Looking to Grow and Expand | Are you thinking far enough ahead?

Looking to Grow and Expand | Are you thinking far enough ahead?By BDO Canada LLP

As the owner of a construction company, your primary role is to move the business forward. Currently you drive in the fast lane covering as much distance as possible in the limited amount of time available. Yet, you know that you can’t stay in the fast lane forever — at some point you will run out of gas!

In a recent survey of Canadian CEOs, we determined their current focus is on those actions and strategies required to secure the long-term success of their business. However, only 25 per cent have taken steps to secure the ultimate strategic direction — the transition of their business.

Demographics indicate that 40 per cent of today’s business owners plan to exit within five years, rising to over 70 per cent within 10 years. Others will undoubtedly experience an involuntary exit as a result of death, disability, or disagreement. Philip Boyd, 65, is feeling pressure from his family to retire. However, Philip has a great vision for the future of his construction business, and there are many things he still wants to accomplish. He is not
ready to plan hs exit.

How and when to transition a business is a choice every business owner should have. By not planning ahead, Philip is actually reducing the likelihood that he’ll have that choice. If Philip truly wants to achieve his vision, he needs to consider what’s required to ensure his goals can still be met even if he’s not able to lead the charge. One day Philip will sell — either voluntarily or involuntarily — when reduced profitability, fading health, death, or other external factors drive his decision. He has to choose one or the other. Philip needs to be proactive in ensuring he has the choice to sell voluntarily. He then has to decidewhom he will sell to. Again, he only has two choices: sell internally — someone inside the family or business — or sell externally. There are steps Philip should take ahead of time to maximize his choice in buyers.

The good news is that planning for an internal sale also enables the choice to sell externally. For example, preparing for an internal sale involves building a management team that can carry the torch beyond Philip’s tenure. While Philip’s grooming a prospective successor for a possible internal sale, he is also enhancing a key driver for a viable external sale. This gives him more control over the timing of an external sale and ensures he can avoid selling during a buyer’s market.

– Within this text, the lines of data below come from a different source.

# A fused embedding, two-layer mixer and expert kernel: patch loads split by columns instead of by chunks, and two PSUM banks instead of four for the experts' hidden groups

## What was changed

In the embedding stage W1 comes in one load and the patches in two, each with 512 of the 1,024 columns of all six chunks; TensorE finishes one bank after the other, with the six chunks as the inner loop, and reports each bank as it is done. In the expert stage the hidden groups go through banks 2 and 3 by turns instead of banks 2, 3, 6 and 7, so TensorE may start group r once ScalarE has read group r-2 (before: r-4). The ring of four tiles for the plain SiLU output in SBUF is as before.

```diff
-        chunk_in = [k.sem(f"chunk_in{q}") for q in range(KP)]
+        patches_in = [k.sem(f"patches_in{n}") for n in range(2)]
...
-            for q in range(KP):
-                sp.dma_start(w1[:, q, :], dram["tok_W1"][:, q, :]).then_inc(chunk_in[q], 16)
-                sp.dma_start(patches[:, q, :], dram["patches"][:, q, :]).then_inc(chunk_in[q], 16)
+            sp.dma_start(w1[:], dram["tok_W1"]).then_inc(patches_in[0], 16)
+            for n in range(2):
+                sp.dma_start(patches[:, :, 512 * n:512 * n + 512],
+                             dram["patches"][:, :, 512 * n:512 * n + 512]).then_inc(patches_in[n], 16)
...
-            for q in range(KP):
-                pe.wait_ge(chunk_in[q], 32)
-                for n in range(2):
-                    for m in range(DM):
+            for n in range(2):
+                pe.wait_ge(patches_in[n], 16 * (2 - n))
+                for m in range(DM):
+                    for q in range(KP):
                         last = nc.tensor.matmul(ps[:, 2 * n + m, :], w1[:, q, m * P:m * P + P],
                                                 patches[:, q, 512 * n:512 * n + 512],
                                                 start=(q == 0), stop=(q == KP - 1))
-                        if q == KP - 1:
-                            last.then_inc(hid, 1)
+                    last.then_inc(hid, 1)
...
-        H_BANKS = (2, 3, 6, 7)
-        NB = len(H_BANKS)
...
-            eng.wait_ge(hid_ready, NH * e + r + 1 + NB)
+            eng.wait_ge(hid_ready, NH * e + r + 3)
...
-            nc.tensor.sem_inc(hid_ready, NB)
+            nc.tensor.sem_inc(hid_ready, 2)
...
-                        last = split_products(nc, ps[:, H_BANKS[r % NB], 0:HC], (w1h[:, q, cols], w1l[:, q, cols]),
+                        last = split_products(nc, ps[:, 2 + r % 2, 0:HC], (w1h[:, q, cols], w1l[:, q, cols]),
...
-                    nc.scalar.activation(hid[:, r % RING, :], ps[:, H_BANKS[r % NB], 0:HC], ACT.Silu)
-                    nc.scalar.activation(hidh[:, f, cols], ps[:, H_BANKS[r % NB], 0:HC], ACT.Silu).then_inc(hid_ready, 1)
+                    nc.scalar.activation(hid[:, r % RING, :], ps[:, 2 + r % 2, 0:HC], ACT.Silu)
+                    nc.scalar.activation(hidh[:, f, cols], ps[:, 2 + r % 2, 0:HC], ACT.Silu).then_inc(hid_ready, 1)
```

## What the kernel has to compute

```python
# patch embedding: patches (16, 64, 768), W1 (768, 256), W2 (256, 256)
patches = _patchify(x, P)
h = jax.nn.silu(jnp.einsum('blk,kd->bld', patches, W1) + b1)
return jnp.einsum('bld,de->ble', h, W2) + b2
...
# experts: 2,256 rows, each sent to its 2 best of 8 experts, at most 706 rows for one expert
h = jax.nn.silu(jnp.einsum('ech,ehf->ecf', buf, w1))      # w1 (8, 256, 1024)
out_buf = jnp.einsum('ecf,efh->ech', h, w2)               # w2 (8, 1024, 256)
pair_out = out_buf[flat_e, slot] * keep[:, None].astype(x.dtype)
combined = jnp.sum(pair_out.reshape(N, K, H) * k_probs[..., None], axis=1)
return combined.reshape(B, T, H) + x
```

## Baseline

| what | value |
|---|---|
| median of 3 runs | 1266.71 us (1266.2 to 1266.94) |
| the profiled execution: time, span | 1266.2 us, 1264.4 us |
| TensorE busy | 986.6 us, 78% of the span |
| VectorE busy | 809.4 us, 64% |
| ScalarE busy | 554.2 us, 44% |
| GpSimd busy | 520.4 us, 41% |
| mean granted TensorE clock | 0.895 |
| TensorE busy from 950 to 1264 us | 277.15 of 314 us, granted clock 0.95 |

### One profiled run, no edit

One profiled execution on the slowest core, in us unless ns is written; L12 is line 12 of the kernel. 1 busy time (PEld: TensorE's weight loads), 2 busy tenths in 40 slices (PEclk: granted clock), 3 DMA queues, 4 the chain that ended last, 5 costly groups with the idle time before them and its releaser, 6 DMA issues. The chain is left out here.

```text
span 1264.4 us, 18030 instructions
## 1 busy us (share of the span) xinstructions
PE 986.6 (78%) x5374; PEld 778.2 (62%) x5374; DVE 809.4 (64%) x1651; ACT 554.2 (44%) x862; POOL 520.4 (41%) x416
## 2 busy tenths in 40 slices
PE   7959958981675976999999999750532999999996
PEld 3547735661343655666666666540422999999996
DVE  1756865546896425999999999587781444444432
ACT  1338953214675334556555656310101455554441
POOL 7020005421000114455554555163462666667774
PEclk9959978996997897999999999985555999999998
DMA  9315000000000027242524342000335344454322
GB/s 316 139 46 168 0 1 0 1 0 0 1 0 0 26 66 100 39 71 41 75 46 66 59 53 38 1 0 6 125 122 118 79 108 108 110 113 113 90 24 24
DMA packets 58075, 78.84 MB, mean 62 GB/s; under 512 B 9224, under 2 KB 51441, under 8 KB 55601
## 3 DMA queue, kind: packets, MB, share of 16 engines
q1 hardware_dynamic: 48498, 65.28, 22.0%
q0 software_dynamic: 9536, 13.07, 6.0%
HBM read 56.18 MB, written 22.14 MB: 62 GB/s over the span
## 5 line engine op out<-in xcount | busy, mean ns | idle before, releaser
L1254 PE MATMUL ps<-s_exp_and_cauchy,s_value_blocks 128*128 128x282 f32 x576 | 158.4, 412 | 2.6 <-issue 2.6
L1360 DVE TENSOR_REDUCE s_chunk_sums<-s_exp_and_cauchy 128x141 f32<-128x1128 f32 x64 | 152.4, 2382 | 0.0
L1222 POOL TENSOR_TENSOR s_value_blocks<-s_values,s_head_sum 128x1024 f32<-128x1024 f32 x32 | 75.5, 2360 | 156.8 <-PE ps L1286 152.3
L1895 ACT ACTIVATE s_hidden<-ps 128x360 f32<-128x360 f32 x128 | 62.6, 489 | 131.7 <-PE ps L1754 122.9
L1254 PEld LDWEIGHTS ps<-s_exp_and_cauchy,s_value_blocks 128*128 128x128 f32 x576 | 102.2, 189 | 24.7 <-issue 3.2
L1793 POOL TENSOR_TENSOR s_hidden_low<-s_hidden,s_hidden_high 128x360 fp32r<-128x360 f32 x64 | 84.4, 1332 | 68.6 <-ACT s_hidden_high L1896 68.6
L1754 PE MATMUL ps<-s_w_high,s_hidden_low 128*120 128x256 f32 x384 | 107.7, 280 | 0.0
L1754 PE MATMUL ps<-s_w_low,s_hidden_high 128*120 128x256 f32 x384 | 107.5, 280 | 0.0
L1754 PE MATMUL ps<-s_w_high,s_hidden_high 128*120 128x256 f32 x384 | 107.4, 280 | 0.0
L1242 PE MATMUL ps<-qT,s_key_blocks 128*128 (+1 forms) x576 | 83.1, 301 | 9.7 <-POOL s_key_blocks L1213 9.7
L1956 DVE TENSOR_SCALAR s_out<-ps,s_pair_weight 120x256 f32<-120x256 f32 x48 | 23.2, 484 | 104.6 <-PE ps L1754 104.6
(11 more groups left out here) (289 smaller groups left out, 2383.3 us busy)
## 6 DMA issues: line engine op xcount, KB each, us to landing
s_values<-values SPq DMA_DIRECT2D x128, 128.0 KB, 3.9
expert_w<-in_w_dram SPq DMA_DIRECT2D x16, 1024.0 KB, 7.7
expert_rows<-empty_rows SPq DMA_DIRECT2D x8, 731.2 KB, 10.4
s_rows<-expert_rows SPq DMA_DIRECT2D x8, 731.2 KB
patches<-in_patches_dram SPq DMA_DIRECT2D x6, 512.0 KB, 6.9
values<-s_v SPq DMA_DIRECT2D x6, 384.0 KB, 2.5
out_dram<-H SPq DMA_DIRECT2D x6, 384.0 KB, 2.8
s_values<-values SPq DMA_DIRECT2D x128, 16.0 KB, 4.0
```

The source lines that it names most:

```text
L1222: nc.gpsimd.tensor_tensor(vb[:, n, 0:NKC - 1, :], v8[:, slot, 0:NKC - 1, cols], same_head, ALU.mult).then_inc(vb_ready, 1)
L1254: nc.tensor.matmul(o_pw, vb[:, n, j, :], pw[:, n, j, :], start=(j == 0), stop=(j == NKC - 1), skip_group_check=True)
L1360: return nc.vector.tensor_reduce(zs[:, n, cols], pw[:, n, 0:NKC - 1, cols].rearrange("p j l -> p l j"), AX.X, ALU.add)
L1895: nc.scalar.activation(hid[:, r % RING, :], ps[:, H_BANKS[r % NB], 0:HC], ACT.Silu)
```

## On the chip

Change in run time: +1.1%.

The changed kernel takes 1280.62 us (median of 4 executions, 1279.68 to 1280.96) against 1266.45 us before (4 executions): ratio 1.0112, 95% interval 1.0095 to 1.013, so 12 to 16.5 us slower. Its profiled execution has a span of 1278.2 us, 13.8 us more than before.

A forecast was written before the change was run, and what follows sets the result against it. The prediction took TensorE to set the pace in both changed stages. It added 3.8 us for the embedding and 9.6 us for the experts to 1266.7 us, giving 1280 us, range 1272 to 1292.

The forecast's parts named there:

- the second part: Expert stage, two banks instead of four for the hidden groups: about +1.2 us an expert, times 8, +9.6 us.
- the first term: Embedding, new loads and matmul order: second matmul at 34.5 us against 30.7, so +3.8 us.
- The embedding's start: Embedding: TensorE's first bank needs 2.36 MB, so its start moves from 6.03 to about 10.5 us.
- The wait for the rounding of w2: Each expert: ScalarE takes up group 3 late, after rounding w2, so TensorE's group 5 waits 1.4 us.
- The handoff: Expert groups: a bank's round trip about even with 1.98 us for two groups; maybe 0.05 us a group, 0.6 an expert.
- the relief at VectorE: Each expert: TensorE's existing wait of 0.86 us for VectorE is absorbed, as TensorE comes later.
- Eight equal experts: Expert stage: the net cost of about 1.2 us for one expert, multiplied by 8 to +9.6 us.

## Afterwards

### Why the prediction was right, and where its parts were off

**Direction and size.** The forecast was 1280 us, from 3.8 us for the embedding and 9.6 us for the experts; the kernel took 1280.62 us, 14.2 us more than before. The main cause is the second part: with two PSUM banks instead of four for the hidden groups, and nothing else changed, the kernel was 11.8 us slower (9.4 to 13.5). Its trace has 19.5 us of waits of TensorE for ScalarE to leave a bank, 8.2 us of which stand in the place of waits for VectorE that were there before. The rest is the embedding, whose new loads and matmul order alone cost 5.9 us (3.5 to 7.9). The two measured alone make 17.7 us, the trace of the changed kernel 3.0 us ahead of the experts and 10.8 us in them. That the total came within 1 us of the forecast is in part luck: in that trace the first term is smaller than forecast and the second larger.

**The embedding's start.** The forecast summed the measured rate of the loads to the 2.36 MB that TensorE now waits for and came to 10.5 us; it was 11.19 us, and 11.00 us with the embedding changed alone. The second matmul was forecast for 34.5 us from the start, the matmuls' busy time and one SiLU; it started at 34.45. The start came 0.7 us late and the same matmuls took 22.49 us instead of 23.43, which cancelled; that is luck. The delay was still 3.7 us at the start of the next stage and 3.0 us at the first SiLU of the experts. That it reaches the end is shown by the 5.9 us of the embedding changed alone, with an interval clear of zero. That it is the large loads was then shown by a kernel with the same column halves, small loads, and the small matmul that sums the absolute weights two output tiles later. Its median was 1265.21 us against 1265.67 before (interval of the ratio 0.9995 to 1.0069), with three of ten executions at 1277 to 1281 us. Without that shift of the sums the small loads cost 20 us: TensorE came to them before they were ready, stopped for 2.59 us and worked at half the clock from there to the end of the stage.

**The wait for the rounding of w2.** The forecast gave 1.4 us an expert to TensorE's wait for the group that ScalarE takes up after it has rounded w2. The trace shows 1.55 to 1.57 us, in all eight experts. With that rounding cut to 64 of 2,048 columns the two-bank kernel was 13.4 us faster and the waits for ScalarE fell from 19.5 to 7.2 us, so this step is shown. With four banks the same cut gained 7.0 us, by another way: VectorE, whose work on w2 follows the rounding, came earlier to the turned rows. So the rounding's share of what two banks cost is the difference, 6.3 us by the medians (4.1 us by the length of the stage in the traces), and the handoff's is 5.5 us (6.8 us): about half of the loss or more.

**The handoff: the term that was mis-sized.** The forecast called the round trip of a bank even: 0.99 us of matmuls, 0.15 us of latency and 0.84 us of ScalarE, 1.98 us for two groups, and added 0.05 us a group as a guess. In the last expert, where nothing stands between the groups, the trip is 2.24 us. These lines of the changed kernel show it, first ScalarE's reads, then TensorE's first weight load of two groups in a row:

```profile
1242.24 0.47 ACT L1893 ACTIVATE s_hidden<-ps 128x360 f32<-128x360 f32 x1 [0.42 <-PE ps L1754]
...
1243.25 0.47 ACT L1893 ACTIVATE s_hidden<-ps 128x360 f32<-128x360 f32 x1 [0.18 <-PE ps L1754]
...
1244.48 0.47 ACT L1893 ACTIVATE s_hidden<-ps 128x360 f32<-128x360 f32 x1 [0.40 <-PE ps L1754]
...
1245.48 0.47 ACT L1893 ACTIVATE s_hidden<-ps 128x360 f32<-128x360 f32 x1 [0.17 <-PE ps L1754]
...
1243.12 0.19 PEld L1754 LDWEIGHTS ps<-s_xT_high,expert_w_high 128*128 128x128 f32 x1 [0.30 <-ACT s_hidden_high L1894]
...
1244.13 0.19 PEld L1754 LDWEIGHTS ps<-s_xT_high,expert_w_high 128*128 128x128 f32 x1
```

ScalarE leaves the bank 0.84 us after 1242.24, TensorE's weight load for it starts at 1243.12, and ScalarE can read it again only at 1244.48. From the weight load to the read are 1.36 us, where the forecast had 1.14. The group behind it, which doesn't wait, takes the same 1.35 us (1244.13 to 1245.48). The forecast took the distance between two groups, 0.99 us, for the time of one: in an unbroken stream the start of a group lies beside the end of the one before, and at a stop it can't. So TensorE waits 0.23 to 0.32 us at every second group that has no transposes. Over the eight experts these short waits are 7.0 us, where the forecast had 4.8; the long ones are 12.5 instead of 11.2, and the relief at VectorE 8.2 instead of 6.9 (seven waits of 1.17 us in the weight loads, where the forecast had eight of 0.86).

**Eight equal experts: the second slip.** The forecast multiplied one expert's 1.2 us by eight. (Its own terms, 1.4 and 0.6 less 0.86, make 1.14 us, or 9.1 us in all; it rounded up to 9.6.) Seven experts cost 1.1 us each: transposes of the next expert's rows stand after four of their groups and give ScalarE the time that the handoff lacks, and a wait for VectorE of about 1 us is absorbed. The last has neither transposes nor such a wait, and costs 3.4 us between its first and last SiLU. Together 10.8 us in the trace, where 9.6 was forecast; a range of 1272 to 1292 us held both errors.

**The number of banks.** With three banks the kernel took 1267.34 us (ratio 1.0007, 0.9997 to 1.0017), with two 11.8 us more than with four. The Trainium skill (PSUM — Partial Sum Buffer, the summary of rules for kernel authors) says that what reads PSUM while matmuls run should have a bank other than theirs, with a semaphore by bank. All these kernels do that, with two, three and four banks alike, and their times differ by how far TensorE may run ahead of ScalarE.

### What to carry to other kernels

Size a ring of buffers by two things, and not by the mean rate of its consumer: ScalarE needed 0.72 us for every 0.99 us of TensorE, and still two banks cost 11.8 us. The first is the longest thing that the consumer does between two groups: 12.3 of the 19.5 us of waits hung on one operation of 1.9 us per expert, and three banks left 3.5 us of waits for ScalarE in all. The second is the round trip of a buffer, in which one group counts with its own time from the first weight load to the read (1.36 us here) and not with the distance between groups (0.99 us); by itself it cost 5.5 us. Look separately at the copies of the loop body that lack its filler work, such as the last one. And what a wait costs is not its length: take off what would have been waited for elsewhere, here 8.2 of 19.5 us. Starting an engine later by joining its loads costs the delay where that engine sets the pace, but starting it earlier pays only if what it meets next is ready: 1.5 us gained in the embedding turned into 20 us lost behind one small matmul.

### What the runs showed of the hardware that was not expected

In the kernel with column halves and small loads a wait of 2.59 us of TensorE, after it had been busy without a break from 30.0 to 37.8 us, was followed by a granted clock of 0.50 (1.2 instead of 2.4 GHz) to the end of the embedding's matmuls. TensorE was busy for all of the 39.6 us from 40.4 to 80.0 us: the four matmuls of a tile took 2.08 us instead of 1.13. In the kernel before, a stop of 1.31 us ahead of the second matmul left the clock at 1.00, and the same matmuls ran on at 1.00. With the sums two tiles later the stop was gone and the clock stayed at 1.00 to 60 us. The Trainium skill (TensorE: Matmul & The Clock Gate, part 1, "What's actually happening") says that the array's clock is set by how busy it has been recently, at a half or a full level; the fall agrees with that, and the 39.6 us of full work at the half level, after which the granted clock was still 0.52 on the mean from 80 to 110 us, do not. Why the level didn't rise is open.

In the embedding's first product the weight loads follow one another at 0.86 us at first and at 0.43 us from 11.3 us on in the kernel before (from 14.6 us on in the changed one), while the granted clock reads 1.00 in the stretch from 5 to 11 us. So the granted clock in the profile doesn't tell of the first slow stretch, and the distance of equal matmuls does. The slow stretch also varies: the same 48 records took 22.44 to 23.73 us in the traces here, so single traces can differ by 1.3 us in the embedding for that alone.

Preparing for a voluntary sale When it comes to preparing for your inevitable sale, the objective is to build a system that eventually sees the day-today decision-making pass from you to one or more persons within your business. The approach is to create a management group that could successfully carry the business should something happen to you. This may take years to accomplish but it is critical to enabling an internal sale. You should begin by imagining yourself out of the picture. How would the business function? What needs to be done to ensure it can function? How long will that take? What are the priorities? We refer to this process as “professionalizing the business” and it incorporates the following steps:

  • dentify the most important factor regarding the future direction of your business.
  • Share that vision with members of your family and management team to define a focus or common interest in moving forward (we recommend you involve this group in developing a concrete plan to achieve your common interest).
  • Look at your business from the viewpoint of a prospective buyer. Since you know all the soft points, you can identify changes needed in order to increase the value of the business.
  • Examine your own role and identify areas that do not utilize your core strengths. Match these functions to people who would be energized by working in those areas. This begins the process of ensuring the business can function well without you.
  • Assign the authority and accountability to go along with each of the responsibilities awarded.
  • Create a mentoring plan to increase the skill sets of the management team, and groom prospective successors.
  • See how the system runs without you by taking longer vacations. If you are reluctant to take an extended vacation, chances are the business is not yet ready for sale.
  • Work with your accountant and lawyer to ensure the tax structures are best for your objectives.
  • Ensure the stakeholders are engaged by building an advisory board.It is important to recognize that this transition is a long-term objective rather than a short-term goal. It is a future-focused process for creating an investment that is attractive to buyers from both inside and outside the business.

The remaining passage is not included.